Effect of expression of different CPMV proteins on the morphology of the ER. N. benthamiana plants transgenic with GFP targeted to the lumen of the ER (ER-GFP) were infected with TRV expression vectors. Fluorescent signals were visualized by confocal microscopy 1 dpi. In epidermal cells infected with TRV the pattern of ER-GFP fluorescence is not distinguishable from that in mock-infected cells and is present in a cortical reticulate pattern (A) and in a ring around the nucleus (arrowhead; B). In cells infected with TRV-32K ER-GFP fluorescence is additionally present in large aggregates connected to the cortical network (C) and in one or several spherical aggregates (arrow; D) often near the nucleus (arrowhead).
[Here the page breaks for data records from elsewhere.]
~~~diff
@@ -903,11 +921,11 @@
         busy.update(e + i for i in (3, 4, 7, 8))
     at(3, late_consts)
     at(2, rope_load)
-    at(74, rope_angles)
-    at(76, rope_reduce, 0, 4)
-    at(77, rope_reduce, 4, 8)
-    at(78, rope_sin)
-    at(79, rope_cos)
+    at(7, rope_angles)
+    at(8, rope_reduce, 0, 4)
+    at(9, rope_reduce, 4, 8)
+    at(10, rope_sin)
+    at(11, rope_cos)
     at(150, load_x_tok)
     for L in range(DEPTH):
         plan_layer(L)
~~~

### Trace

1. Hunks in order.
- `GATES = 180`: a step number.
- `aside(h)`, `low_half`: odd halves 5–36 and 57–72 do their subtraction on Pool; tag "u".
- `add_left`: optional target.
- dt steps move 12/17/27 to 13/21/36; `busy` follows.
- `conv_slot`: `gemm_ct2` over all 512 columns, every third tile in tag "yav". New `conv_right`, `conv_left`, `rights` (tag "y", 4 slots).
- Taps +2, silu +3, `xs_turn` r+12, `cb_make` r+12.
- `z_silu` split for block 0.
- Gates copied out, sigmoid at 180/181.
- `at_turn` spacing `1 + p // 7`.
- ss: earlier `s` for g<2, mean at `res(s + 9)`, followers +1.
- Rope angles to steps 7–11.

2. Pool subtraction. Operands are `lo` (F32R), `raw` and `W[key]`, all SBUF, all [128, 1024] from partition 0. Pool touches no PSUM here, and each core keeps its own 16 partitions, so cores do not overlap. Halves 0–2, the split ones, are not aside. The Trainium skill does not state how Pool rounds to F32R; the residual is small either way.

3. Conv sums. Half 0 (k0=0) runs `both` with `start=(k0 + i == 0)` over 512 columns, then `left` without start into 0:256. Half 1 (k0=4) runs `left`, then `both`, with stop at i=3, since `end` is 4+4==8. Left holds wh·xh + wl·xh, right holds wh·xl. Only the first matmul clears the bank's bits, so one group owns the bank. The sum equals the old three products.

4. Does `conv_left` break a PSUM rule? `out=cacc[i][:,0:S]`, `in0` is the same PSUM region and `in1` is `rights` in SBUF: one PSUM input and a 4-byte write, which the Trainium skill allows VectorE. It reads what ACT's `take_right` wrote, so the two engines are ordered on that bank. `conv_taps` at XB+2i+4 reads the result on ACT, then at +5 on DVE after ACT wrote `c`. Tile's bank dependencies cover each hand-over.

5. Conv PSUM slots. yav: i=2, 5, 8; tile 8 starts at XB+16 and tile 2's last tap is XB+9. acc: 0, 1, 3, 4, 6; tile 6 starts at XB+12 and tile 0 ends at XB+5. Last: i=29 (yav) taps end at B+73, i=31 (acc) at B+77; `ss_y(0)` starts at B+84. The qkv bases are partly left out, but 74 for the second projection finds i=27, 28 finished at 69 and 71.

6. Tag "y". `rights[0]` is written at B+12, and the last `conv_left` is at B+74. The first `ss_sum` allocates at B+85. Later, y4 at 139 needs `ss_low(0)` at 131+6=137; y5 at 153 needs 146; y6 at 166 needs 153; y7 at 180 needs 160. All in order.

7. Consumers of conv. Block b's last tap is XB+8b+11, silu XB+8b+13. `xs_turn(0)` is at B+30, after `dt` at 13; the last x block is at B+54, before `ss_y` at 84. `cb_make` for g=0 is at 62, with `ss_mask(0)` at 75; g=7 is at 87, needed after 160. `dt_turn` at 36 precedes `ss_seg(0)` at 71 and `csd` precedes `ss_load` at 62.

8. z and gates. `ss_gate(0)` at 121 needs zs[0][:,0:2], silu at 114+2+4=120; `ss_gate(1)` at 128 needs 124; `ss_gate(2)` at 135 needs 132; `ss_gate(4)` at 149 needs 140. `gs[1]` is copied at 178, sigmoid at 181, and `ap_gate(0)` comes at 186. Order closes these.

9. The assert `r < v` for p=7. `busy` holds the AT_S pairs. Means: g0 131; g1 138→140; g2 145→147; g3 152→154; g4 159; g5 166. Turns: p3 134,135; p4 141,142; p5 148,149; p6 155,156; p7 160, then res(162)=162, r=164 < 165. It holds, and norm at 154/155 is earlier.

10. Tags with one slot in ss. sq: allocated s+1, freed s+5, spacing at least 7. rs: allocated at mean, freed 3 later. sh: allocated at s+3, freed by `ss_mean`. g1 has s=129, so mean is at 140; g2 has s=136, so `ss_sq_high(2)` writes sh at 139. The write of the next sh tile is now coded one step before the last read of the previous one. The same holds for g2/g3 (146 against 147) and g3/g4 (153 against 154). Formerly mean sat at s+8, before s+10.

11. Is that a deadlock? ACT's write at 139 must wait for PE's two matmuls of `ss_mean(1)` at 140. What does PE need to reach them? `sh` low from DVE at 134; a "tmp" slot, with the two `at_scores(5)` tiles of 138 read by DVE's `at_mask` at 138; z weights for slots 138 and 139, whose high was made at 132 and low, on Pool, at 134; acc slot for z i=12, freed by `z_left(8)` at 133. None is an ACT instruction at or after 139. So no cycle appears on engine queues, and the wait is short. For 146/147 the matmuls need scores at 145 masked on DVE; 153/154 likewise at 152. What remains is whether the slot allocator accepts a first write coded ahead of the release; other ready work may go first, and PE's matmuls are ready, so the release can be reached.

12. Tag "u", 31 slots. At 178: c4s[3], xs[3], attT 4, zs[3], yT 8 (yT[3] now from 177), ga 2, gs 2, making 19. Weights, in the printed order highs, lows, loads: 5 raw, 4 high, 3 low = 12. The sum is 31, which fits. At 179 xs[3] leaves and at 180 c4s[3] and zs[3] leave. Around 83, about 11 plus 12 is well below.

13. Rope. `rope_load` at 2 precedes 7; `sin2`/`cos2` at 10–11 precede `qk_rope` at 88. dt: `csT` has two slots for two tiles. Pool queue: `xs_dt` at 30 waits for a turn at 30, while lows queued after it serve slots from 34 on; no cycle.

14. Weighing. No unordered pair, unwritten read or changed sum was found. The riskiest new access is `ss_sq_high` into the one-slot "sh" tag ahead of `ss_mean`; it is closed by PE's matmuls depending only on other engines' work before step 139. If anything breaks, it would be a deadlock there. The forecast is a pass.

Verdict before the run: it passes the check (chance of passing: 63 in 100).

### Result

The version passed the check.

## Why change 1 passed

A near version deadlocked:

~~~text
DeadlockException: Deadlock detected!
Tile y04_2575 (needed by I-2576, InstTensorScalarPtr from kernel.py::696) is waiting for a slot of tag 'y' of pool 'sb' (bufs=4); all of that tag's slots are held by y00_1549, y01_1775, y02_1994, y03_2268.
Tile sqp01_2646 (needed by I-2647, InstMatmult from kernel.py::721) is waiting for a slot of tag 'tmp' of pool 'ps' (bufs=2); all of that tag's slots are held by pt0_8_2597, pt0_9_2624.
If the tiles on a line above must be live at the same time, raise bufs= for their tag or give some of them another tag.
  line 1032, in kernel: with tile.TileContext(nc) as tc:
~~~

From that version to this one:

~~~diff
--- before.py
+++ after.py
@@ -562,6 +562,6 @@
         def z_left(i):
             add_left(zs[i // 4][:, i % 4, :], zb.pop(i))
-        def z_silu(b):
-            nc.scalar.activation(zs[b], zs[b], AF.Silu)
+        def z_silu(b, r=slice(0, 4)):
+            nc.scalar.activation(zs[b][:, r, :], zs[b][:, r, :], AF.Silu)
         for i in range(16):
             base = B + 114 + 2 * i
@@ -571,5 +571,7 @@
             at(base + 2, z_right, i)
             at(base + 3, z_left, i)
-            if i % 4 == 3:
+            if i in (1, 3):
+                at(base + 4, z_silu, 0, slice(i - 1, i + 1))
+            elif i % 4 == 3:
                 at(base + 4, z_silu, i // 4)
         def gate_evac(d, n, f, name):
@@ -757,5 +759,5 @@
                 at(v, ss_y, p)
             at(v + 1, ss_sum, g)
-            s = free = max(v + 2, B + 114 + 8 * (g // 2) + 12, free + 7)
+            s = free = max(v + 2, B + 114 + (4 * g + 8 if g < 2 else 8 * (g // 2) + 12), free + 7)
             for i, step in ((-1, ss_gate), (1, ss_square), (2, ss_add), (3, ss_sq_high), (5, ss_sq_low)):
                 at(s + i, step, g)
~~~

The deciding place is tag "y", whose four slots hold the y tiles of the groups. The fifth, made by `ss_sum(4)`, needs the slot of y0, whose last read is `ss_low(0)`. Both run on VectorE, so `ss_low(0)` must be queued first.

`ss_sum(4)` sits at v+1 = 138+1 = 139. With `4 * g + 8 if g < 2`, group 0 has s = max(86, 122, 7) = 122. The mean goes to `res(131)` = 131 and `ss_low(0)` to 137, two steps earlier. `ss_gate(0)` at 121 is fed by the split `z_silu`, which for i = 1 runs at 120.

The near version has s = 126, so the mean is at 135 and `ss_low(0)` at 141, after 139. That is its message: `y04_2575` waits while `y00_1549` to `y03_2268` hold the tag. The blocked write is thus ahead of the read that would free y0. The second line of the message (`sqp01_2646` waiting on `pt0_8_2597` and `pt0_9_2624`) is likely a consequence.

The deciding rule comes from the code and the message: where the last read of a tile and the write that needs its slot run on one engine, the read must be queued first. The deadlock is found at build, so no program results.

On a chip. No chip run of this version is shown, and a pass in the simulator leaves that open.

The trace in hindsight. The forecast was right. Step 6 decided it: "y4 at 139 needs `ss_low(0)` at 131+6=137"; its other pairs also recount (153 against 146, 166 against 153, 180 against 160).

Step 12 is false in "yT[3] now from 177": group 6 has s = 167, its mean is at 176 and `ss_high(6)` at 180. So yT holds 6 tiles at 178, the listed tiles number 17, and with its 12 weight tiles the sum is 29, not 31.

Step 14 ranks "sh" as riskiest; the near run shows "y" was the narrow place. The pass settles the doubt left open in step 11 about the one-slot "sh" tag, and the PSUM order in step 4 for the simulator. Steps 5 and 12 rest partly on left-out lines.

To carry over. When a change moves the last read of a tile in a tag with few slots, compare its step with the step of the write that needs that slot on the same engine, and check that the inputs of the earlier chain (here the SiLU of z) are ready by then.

In TRV-60K-infected cells the latter structure is also present (arrow; E). Extensive ER proliferation near the nucleus (arrowhead) of a CPMV-infected cell is shown (F). The images shown in panels B, D, E, and F correspond to single optical sections of 1 μm, while panels A and C correspond to projections of serial optical sections. Bars, 10 μm.

FIG.6.

Necrosis of leaves from different host plants infected with TRV-32K and TRV-60K. Leaves were infected with the TRV constructs and photographed 3 dpi. (A and A′) N. benthamiana leaf infected with TRV-GFP photographed either under white light (A) or under UV light (A′), where GFP fluorescence appears green. The red fluorescence in A′ is due to chlorophyll. (B to G) Leaves were photographed under white light. (B) N. benthamiana leaf infected with TRV-32K. (C) N. benthamiana leaf infected with TRV-60K. (D) N. tabacum leaf infected with TRV-GFP. (E) N. tabacum leaf infected with TRV-32K. (E′) Close-up of panel E. (F) N. clevelandii infected with TRV-GFP. (G) N. clevelandii infected with TRV-60K.